And then my parents. As the speech wore on—“harmony,” “force,” “flowering,” “blood”—I could see that the very elegant parental machinery they had designed over the years, which sought always to translate my deeds into something lovely, light-bearing, full of promise, was spinning a little on its wheels. Only Solveig, that apparatchik of friendship, maintained her confidence in me. Even when she was hung over, her posture suggested a perfect alignment between heaven and earth. She kept nodding, encouraging me.

I waited the entire speech for Stasselova to leap forward and confront me, to reassert his innocence in opposition to me, but he did not, even when I reached the end. He stood and watched as everybody clapped in bewilderment, and a flushed floral insignia rose on his cheeks. I had come to love his wide, excited face, the old circus man. He smiled at me. He was my teacher, and he had wrapped himself, his elaborate historical self, into this package, and stood in front of the high windows, to teach me my little lesson, which turned out to
be not about Poland or fascism or war, borderlines or passion or loyalty, but just about the sentence: the importance of, the sweetness of. And I did long for it, to say one true sentence of my own, to leap into the subject, that sturdy vessel traveling upstream through the axonal predicate into what is possible; into the object, which is all possibility; into what little we know of the future, of eternity—the light of which, incidentally, was streaming in on us just then through the high windows. Above Stasselova’s head the storm clouds were dispersing, as if frightened by some impending goodwill, and I could see that the birds were out again, forming into that familiar pointy hieroglyph, as they’re told to do from deep within.

Slatland

I went to Professor Pine for help twice in my life, once as a child and once as an adult. The first time, I was eleven and had fallen into an inexplicable depression. This happened in the spring of 1967, seemingly overnight, and for no reason. Any happiness in me just flew away, like birds up and out of a tree.

Until then I had been a normal, healthy child. My parents had never damaged me in any way. They had given me a dusty, simple childhood on the flatlands of Saskatchewan. I had two best friends—large, unselfish girls who were already gearing up for adolescence, sometimes laughing until they collapsed. I had a dog named Chest, who late at night brought me half-alive things in his teeth—bats with human faces, fluttering birds, speckled, choking mice.

My parents couldn’t help noticing my sadness. They looked at me as if they were afraid of me. Sometimes at the dinner table the silence would be so deep that I felt compelled to reassure them. But when I tried to say that I was all right, my voice would crack and I would feel my face distorting, caving in. I would close my eyes then, and cry.

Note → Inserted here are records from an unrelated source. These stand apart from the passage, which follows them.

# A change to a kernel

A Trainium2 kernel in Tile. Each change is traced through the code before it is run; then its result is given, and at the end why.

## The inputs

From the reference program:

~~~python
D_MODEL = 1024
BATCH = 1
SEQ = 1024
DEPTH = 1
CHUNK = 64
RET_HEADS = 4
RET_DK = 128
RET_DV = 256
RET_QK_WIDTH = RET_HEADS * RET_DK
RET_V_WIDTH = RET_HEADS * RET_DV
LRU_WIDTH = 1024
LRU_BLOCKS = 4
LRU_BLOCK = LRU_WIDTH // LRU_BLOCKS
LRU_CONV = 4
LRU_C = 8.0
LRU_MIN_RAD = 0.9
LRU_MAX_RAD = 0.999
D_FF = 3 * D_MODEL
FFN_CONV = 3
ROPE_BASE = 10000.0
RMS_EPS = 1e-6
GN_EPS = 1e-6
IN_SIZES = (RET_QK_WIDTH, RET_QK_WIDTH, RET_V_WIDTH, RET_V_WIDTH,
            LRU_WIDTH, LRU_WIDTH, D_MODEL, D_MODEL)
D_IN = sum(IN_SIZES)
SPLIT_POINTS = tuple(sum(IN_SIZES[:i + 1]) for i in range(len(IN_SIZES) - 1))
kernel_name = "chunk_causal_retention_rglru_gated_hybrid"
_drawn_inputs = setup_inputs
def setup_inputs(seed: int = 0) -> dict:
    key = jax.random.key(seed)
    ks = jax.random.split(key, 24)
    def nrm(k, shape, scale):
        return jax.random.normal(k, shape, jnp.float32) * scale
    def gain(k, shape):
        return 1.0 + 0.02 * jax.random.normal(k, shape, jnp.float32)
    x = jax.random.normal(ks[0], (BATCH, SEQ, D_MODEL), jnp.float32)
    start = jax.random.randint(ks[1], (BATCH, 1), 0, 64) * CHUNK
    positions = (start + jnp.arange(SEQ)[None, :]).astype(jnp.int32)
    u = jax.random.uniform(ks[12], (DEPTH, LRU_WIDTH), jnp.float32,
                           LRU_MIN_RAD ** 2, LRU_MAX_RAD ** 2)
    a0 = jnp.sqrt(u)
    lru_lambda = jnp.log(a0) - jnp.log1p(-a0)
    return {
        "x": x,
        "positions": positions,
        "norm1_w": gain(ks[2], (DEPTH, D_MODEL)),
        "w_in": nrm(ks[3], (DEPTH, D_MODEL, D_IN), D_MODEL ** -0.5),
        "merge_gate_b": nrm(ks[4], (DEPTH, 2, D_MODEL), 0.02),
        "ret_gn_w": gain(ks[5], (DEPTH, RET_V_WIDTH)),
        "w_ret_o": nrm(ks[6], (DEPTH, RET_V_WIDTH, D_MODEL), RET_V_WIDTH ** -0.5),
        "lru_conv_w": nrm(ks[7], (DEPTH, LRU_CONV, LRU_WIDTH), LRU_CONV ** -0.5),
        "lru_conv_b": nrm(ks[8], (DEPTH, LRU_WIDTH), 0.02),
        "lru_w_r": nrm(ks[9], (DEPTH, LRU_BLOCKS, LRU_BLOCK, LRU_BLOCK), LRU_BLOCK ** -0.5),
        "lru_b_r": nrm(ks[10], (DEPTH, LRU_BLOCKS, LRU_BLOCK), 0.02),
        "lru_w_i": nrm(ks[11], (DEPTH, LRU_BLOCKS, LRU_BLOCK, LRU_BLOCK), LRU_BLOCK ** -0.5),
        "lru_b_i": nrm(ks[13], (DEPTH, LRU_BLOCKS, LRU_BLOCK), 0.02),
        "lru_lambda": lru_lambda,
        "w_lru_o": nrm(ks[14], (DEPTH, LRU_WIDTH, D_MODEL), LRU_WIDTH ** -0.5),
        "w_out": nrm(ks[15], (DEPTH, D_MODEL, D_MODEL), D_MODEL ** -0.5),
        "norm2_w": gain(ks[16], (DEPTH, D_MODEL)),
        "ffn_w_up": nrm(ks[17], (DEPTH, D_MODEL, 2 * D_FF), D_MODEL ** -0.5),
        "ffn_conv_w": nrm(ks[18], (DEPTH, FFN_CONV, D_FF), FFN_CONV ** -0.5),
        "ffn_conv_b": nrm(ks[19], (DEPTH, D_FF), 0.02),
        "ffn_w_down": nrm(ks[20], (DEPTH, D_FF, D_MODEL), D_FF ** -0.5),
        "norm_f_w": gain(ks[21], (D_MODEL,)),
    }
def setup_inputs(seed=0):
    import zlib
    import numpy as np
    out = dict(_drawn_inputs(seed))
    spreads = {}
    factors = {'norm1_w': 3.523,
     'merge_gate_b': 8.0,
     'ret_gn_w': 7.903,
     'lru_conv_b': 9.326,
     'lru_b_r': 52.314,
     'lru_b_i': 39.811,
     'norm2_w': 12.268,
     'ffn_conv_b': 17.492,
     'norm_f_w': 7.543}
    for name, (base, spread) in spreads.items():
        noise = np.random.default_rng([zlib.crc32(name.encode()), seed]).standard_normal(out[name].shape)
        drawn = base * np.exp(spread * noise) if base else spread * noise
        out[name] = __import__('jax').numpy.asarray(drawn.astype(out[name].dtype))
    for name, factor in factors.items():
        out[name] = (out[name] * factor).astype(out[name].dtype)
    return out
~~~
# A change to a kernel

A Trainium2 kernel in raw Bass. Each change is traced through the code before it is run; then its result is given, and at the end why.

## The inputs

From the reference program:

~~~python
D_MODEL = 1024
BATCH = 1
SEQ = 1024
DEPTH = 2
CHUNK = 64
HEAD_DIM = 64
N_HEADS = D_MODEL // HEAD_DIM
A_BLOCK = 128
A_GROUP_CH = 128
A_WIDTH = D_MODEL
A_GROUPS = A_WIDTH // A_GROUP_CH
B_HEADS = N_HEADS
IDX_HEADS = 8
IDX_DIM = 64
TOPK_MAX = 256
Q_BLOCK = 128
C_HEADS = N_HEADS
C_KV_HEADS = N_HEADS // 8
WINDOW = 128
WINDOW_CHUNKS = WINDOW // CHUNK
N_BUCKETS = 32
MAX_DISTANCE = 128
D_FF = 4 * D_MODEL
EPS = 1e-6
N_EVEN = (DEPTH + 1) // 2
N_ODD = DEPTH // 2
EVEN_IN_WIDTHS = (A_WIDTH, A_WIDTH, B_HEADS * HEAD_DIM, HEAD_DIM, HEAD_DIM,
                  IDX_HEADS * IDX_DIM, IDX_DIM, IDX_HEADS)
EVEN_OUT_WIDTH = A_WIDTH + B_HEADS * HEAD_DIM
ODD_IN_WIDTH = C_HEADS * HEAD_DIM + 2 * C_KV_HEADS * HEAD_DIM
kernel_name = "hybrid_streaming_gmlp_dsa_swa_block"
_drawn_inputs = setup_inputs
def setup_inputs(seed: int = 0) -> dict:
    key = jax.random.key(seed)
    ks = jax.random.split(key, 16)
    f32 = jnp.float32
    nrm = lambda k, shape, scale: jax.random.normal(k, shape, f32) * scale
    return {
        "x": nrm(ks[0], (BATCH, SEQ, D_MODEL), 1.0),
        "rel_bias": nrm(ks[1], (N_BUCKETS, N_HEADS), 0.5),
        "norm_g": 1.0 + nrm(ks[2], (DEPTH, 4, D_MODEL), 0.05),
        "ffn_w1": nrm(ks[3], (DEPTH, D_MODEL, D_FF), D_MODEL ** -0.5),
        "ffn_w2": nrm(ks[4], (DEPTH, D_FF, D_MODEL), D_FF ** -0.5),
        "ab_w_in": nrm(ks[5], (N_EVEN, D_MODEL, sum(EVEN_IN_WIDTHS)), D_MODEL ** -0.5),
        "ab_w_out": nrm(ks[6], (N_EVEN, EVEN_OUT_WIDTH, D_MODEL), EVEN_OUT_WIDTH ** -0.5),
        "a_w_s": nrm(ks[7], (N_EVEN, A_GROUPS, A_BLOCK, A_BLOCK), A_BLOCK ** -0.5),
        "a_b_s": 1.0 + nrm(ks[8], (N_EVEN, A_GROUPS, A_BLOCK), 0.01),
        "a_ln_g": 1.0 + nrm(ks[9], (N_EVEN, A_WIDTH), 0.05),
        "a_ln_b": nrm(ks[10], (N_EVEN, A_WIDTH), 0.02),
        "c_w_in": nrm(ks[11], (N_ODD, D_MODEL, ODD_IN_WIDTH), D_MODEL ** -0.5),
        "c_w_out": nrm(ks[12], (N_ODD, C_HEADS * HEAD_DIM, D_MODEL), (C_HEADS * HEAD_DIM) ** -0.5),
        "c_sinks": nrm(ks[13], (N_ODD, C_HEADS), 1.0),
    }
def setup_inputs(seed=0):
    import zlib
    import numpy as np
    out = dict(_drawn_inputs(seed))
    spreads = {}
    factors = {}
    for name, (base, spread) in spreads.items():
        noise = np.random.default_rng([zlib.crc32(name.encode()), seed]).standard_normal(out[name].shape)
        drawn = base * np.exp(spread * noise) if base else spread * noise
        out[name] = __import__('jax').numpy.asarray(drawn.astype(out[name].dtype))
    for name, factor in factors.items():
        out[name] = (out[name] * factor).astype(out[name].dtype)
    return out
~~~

One night my parents came into my bedroom and sat down on my bed. “Honey,” my father said, “your mother and I have been thinking about you a lot lately. We were thinking that maybe you would consider talking to somebody—you know, a therapist—about what is the matter.” My father was an earnest, cheerful man, a geologist with a brush cut and a big heart. I couldn’t imagine that a therapist would solve my problems, but my father looked hopeful, his large hand tracing a ruffle around my bedspread.

Three days later we were standing outside an office on the fourth floor of the Humanities Building. My appointment was not with a true therapist but rather with a professor of child psychology at the university where my father taught.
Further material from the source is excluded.